Да, Владимир Ильич переехал в Питер. И правильно сделал. Его место именно там, в столице.
А вот на Волге будет теперь тише. Но ничего, в Самаре ведь остались его друзья. Остался и перебравшийся туда Исаак Лалаянц. Он казанец, а казанская закалка оказалась довольно крепкой. Не сдаются ребята. Григорьев и Скворцов — в Нижнем. Санин закончил в своих подлиповских лесах перевод книги Энгельса и выехал в Саратов. Ягодкин пока отдыхает у матери, но тоже готовится к работе в каком-нибудь волжском городе. Многие идут, не сбиваясь, по той дороге, которую выбрали в Казани. Некоторые, правда, где-то затерялись, но, возможно, ещё найдутся.

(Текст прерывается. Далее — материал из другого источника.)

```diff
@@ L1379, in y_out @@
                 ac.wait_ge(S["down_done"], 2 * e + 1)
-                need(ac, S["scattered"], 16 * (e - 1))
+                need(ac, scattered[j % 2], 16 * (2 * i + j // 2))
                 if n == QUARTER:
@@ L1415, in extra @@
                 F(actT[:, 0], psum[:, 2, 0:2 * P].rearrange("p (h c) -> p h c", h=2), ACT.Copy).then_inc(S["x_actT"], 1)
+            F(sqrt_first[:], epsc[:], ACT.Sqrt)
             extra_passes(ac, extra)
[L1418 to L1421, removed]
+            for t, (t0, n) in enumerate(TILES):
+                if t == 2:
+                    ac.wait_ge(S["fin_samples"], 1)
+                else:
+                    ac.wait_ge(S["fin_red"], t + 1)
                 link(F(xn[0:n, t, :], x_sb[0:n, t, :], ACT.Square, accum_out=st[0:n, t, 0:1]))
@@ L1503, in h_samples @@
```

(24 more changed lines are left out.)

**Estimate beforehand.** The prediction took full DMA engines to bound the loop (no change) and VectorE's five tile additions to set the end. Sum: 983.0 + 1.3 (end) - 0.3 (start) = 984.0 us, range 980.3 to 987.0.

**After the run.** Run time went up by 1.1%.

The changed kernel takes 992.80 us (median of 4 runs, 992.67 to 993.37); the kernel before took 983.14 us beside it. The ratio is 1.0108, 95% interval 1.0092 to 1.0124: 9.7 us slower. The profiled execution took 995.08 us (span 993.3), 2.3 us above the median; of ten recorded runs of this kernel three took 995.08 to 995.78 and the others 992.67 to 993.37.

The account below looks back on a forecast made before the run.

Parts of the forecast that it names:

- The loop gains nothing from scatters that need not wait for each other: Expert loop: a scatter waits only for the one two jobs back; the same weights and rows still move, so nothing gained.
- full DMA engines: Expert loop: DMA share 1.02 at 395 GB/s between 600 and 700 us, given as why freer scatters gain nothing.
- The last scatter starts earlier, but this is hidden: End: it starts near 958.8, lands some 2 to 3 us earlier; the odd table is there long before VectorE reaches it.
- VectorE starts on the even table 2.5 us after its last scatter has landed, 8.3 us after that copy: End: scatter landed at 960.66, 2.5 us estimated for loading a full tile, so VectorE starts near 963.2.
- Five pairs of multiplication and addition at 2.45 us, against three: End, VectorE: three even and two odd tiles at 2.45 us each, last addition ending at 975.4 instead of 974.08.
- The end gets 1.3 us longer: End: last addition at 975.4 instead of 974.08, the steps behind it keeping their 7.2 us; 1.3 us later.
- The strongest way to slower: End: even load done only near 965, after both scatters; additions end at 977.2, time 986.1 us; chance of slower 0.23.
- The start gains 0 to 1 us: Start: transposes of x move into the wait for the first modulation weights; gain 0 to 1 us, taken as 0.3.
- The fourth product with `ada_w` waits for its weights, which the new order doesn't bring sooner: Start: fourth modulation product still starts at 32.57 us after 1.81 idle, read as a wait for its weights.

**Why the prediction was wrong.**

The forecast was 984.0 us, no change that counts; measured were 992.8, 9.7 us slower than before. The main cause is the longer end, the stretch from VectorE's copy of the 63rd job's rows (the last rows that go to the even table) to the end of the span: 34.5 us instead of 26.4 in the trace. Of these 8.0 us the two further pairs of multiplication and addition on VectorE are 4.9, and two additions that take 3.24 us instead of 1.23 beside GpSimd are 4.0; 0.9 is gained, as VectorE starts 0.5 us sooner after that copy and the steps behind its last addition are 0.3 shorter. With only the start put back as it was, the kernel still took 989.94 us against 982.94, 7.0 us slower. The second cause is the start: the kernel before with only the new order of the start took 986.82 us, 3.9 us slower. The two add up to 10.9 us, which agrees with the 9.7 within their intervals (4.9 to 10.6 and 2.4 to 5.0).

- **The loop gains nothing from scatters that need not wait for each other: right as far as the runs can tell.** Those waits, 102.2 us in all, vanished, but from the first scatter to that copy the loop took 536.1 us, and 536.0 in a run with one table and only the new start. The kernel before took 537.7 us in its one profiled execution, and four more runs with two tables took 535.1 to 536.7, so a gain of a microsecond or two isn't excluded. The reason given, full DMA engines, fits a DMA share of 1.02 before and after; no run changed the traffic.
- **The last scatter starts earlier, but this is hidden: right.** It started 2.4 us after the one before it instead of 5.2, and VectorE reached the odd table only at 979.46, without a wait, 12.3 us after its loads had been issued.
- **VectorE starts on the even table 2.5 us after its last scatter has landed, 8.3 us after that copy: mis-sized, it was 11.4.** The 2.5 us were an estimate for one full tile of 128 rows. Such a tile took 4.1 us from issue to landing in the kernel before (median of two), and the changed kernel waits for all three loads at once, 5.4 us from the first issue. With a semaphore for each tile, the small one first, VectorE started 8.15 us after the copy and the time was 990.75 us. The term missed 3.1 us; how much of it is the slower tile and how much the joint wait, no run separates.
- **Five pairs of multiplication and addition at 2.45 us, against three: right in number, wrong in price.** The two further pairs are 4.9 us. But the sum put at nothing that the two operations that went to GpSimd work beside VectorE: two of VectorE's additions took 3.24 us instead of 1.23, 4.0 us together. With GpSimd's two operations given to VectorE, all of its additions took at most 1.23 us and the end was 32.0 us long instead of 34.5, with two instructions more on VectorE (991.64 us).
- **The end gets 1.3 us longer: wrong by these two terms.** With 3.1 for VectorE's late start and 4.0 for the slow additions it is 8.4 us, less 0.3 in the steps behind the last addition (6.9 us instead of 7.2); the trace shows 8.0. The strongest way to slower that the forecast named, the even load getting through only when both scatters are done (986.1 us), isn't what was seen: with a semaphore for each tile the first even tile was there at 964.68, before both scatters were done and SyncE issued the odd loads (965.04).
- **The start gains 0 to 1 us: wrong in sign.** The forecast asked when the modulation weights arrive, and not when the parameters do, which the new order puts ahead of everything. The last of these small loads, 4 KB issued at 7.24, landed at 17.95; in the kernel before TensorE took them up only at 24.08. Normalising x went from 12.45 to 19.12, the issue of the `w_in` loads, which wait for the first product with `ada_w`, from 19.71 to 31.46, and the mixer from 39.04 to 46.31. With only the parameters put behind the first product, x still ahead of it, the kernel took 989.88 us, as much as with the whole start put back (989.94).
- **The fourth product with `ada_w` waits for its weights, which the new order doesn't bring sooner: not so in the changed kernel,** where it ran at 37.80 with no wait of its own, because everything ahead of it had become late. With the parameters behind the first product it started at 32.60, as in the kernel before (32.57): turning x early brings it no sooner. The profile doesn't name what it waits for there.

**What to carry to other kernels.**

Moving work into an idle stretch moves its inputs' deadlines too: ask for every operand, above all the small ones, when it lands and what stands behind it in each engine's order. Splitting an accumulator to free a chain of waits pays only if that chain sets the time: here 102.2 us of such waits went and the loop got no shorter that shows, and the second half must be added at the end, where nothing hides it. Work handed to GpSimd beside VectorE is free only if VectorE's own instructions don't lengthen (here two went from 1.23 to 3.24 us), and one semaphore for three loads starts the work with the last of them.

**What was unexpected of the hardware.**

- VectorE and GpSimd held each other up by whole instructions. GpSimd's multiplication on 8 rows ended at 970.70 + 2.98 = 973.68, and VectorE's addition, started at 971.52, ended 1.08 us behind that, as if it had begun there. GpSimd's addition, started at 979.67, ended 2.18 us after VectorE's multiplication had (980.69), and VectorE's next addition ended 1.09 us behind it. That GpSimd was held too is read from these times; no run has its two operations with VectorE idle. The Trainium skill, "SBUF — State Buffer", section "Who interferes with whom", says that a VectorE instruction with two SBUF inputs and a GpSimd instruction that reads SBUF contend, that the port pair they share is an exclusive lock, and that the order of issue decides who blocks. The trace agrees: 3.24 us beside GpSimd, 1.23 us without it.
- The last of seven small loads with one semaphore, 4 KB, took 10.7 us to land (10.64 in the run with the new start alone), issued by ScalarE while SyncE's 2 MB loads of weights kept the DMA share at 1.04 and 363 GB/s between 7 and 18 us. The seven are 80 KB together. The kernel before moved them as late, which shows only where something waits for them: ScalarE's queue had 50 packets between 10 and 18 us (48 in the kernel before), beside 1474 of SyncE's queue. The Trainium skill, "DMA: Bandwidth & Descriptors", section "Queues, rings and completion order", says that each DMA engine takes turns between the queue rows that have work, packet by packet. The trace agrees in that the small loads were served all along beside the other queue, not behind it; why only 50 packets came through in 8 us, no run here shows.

Объявился же вот Петрусь Маслов. Оказывается, он подался из «Крестов» прямо на Урал, в родные места, а всё-таки стосковался по Волге, стал туда писать, нашёл старых друзей, потом завязал переписку с Ульяновым и теперь хочет поселиться в Самаре. Нет, Волга не затихнет. Вырваться бы из этих стен! Почему не выпускают? Может быть, из Петербурга пришла следом другая бумага и прихлопнула первую? Неужели Маша всё ещё сидит в конторе?